This Hollowed-out Ground


Nous y voici,” he wrote, adding, “and nothing between us and Gates.” Unquestionably these words were meant to give the impression that the force now victorious in the Hudson Highlands would move north to rescue its comrades at Saratoga.

The message never reached Burgoyne; its bearer was captured by the Americans. And Sir Henry was not able to fulfill its implied promise. Supplying the captured forts with occupying garrisons had taken up more of his time than he had anticipated. By October 15, his fleet, having cut the chain and boom, had sailed upriver only as far as Kingston, which turned out to be, in the words of one of the British officers, “a Nursery for every Villan in the Country.” On the next day Sir Henry, frustrated and in a fit of temper, ordered the town burned.

Its embers were still glowing when he received two messages. One was from Sir William Howe, who had become nervous in Philadelphia and ordered him to bring 4,500 men to his aid at once. The other informed him that a further advance north would be useless: at the very time when the little Dutch houses of Kingston were blazing, “Gentleman Johnny” Burgoyne was surrendering. A few hours later Sir Henry and his fleet sadly set off downriver for New York.

Now guns boomed, bells rang, and all matters else were forgotten in the joy of the great event. The people of the Hudson River towns went wild with delight. They exulted that the conflict above the midriver waters had proved that American farmers could stand against the best-trained soldiery of Europe. Saratoga had proved this to be true beyond question. But their ecstasy over the greater victory led them to forget the heroic defense of the Hudson Highlands.

Perhaps the Battle of Fort Montgomery would have been utterly neglected had not two young American soldiers chosen to visit the site on a sunny spring day of the following year. Historians do not usually end their chapters on such footnotes as these men provided, but their reports have so documented the narrative that they deserve place here. One of them, a young chaplain named Timothy Dwight (later president of Yale College), wrote in his journal that while he was climbing from a river barge to the place where the battle had been fought, the stench of dead bodies caused him great distress.

We found, at a small distance from Fort Montgomery, a pond of a moderate size, in which we saw the bodies of several men, who had been killed in the assault upon the fort. They were thrown into this pond, the preceding autumn, by the British … Some of them were covered at this time; but at a depth so small as to leave them distinctly visible. Others had an arm, a leg, or a part of the body, above the surface. The clothes which they wore when they were killed, were still on them, and proved that they were militia; being the ordinary dress of farmers. Their faces were bloated and monstrous; and their postures were uncouth, distorted and to the highest degree afflictive …

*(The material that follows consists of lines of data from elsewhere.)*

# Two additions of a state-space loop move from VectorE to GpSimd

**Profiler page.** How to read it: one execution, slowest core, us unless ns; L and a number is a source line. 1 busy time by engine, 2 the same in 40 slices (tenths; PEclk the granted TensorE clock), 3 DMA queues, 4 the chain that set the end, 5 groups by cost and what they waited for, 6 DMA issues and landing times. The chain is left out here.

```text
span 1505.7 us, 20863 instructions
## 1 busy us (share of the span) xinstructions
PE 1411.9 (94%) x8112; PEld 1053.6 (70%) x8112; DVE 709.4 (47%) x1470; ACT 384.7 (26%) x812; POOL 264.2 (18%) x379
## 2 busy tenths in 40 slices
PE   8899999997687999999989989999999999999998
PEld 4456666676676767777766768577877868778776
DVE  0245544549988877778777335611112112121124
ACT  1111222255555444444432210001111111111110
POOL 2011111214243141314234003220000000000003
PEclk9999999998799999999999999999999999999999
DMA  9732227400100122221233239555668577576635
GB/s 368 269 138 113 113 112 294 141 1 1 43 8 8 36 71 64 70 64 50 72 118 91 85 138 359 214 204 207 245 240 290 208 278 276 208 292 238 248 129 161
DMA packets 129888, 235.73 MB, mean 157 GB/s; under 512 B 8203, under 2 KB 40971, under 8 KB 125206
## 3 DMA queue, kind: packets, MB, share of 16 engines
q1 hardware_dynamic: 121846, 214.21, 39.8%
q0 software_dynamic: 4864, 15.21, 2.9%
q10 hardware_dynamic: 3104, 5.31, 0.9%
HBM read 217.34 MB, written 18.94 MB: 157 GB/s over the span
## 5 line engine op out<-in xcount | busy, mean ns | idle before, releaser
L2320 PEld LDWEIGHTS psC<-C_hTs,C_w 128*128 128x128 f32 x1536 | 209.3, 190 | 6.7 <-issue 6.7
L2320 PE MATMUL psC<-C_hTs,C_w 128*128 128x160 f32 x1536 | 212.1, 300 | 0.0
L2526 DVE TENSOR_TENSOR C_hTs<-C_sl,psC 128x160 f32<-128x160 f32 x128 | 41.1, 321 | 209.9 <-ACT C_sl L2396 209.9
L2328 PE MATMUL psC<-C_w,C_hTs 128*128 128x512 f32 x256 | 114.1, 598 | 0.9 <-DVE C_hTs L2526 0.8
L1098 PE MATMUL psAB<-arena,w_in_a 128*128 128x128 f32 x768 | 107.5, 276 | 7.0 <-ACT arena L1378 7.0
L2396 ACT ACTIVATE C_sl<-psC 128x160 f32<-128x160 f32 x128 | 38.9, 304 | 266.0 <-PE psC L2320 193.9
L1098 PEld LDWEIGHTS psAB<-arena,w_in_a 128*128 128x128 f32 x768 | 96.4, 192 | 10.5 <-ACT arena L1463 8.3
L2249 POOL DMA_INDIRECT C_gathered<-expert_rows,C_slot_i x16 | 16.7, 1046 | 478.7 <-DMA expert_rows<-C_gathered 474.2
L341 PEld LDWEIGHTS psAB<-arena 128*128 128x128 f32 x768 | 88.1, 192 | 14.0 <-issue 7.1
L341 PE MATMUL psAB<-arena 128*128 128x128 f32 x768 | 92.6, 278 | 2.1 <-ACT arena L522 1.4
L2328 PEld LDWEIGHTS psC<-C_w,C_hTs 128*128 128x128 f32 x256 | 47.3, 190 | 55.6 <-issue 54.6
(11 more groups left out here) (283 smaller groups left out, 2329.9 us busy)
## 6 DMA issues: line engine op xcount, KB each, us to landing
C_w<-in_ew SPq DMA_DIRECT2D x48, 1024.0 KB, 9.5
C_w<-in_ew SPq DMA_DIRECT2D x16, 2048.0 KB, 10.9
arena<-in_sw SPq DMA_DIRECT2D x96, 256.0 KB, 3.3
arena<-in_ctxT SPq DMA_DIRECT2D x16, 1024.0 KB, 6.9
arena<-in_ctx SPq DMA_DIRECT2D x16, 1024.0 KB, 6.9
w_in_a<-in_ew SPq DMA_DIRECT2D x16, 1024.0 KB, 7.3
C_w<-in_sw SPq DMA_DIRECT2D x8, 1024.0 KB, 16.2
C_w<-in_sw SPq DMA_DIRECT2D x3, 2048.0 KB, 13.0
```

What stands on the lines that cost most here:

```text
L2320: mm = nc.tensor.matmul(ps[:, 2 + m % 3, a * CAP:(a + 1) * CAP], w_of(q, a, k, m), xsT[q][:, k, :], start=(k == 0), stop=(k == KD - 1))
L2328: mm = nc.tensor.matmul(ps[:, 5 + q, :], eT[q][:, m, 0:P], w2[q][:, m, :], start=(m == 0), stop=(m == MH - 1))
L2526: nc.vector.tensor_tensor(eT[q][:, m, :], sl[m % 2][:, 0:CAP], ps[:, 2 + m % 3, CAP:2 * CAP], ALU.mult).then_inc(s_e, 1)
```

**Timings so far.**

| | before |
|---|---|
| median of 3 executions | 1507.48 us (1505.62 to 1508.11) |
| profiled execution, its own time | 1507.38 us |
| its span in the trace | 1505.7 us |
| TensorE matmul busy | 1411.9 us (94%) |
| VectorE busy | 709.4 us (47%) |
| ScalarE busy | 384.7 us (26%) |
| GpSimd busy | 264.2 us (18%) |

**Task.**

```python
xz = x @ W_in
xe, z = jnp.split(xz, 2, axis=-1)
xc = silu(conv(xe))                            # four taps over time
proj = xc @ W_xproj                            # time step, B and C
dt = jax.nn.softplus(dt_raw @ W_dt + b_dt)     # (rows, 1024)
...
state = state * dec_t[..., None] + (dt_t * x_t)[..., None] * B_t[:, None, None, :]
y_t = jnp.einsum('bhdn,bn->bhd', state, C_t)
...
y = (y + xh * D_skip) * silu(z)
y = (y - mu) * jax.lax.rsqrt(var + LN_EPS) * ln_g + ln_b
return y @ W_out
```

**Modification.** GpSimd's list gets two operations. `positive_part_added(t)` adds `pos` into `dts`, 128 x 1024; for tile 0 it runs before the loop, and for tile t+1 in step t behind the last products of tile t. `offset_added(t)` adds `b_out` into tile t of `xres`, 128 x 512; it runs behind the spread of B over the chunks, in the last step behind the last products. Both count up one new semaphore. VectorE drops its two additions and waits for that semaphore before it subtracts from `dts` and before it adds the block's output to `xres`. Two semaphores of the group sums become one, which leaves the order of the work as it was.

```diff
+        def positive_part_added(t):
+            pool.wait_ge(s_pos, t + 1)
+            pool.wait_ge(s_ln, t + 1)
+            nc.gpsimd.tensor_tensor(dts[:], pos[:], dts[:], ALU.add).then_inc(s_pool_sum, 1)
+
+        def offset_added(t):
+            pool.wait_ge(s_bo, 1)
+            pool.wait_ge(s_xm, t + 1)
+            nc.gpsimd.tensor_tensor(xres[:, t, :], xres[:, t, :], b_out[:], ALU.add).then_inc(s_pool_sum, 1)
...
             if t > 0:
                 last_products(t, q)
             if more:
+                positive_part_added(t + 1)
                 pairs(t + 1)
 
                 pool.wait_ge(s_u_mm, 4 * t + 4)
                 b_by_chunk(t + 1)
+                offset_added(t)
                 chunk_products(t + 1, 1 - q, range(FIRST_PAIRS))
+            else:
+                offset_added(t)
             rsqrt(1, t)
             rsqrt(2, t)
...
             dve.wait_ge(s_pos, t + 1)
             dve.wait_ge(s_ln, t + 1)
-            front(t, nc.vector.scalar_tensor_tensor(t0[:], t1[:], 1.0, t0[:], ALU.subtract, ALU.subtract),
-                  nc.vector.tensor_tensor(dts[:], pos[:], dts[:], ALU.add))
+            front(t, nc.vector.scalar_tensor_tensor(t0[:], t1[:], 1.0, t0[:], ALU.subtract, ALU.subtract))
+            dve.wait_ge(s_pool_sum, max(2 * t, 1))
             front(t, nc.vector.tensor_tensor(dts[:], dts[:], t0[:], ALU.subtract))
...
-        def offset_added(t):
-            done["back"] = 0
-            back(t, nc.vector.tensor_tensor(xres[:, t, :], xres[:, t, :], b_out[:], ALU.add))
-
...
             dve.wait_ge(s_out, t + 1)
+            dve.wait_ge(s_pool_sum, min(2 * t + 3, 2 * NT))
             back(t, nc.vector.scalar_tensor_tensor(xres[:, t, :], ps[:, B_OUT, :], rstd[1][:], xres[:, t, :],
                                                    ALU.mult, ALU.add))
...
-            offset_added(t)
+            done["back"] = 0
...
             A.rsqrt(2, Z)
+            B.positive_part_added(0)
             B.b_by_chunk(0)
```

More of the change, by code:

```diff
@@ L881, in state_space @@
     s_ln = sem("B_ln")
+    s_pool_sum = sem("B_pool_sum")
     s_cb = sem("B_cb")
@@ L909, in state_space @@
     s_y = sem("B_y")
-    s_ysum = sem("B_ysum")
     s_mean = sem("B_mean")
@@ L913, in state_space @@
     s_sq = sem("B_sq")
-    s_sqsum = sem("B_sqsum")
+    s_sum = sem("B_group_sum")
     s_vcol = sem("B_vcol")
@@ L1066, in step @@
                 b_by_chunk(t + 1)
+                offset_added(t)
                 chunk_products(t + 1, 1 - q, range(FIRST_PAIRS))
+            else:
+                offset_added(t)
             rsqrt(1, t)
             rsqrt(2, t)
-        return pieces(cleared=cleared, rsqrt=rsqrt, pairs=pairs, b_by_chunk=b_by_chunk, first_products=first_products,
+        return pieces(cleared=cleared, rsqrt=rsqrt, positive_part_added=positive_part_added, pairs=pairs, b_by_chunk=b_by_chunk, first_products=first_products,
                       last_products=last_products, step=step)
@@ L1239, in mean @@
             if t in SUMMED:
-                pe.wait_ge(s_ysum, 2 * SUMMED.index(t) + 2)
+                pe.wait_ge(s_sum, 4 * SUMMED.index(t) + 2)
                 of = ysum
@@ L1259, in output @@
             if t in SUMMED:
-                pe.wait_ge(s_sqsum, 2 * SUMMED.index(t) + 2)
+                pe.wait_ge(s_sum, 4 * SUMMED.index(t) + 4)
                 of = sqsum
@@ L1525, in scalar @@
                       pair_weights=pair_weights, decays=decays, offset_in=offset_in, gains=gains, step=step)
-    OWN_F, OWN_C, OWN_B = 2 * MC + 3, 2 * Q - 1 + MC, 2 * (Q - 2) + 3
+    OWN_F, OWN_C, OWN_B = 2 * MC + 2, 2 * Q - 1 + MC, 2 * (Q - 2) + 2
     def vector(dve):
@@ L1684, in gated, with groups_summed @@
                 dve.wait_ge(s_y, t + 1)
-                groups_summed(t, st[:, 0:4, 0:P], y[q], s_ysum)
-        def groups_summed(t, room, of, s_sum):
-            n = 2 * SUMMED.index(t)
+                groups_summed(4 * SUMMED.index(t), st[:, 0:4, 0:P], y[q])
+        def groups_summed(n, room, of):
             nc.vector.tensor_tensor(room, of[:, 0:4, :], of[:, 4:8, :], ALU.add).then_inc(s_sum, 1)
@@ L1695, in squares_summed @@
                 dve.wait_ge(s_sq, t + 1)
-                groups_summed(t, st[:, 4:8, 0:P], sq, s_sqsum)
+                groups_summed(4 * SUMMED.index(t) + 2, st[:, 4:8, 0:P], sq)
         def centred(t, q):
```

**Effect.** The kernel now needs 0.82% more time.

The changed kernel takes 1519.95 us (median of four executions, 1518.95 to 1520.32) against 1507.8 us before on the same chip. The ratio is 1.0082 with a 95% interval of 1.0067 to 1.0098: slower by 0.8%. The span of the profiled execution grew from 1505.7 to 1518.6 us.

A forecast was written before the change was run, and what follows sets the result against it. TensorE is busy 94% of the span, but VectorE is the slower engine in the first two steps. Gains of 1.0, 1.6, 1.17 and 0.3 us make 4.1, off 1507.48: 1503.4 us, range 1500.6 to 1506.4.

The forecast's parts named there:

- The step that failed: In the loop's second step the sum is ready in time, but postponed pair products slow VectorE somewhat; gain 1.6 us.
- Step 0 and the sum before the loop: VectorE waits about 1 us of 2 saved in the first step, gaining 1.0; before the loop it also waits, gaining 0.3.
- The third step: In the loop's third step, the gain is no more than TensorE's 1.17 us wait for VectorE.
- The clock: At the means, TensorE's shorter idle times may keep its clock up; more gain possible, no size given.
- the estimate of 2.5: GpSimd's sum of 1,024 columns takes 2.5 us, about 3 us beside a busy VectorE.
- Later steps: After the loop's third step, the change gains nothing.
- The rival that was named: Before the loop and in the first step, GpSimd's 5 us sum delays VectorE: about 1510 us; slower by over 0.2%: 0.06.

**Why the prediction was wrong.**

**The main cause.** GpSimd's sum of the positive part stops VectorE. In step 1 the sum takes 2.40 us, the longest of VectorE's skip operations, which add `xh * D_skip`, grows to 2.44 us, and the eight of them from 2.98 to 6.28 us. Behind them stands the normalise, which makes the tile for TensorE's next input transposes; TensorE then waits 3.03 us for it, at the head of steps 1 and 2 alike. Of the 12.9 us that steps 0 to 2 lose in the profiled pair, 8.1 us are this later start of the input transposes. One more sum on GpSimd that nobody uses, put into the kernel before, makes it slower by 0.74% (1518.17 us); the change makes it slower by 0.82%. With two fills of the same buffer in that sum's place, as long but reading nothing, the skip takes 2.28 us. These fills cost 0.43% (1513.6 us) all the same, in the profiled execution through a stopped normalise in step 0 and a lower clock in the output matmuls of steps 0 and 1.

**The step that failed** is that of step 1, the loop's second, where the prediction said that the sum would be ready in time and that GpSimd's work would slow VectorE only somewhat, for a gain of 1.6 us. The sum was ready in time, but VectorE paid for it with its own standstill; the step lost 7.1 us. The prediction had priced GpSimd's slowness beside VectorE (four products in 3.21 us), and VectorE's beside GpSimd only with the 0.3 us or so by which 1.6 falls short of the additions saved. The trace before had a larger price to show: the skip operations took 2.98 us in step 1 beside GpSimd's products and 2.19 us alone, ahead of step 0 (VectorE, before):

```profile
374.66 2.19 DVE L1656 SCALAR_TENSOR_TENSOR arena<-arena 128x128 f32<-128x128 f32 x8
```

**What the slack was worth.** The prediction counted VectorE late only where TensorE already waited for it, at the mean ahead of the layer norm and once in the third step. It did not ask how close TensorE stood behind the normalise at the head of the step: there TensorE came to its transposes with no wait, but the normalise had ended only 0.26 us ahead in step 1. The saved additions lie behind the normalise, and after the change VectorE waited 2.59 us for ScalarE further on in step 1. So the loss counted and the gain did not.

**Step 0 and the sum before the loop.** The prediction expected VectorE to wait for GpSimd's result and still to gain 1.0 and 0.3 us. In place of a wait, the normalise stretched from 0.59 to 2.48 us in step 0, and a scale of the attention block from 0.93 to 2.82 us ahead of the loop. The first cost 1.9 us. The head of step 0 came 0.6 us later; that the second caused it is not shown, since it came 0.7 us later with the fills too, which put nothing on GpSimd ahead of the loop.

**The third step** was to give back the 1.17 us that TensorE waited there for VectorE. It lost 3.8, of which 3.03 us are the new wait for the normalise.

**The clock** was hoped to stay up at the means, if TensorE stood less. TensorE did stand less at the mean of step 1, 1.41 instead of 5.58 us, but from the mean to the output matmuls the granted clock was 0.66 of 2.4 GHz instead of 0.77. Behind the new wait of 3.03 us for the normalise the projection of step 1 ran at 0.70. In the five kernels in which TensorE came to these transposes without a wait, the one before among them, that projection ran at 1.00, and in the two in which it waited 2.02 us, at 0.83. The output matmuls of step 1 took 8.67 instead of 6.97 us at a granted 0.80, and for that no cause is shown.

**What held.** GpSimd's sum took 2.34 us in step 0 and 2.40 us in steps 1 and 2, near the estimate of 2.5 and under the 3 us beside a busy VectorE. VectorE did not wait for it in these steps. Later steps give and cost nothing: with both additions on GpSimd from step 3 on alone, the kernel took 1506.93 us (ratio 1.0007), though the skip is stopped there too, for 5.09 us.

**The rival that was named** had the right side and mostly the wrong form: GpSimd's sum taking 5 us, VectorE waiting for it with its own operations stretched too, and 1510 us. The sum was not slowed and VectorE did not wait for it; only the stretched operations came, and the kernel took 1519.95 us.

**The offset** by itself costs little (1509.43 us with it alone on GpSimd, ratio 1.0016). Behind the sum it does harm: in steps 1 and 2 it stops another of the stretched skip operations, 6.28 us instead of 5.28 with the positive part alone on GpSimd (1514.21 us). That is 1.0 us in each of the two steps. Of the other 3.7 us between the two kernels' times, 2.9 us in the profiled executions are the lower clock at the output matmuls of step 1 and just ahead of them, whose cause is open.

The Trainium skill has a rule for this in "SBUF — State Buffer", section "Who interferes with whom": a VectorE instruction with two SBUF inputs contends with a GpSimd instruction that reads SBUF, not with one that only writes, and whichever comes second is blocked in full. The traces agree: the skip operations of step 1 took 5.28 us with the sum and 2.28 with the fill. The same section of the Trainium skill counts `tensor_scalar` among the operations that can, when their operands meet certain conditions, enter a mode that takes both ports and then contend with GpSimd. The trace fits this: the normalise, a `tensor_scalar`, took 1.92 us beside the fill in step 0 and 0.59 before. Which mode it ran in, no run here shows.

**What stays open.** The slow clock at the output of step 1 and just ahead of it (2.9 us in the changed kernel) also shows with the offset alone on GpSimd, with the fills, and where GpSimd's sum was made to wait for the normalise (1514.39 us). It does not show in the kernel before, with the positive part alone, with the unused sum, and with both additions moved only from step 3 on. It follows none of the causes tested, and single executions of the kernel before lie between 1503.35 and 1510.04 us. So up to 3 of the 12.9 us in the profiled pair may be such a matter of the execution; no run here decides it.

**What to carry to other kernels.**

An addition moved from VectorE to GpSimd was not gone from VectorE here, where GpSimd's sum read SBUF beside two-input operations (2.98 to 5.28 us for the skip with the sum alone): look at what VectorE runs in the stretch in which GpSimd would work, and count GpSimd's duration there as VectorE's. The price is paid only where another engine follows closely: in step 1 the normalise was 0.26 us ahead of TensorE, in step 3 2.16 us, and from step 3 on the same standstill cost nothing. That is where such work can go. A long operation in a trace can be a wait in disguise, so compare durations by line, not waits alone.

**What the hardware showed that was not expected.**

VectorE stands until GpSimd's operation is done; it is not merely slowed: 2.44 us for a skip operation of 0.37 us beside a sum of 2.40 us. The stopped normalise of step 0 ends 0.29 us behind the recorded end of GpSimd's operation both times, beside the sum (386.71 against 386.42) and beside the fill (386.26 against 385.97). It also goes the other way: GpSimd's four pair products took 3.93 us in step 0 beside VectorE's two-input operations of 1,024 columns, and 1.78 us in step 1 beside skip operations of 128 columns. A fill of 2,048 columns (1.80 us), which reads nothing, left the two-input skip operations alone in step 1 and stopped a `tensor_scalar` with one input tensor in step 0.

The description of the same scene as written by Timothy Dwight’s young officer companion, Samuel Richards, added macabre details—"I saw many fine sets of teeth, bare and skeleton-like”—but ended on a philosophic note: “Mournful and impressive reflections arose in my mind. [There] lie the youth who stood in the hour of their country’s trial; they fought and fell to purchase the independence of their country; and there they lie without burial. I thought, too, of the vicissitudes to which a soldier is subject. Had the fort held out a little longer, I very probably might [have] lain among them.”

Neither Timothy Dwight nor Samuel Richards foresaw, as they looked upon the corpse-filled pond, that the Butter Hill to which George Clinton had ordered his men would come to be known as Storm King, or that the earth over which the desperate young farmers retreated after their brave fight for the Hudson Highlands on October 6, 1777, might one day be removed by the bulldozers of a utility corporation, the Consolidated Edison Company of New York, which seems more concerned about profits than about respect for the nation’s past.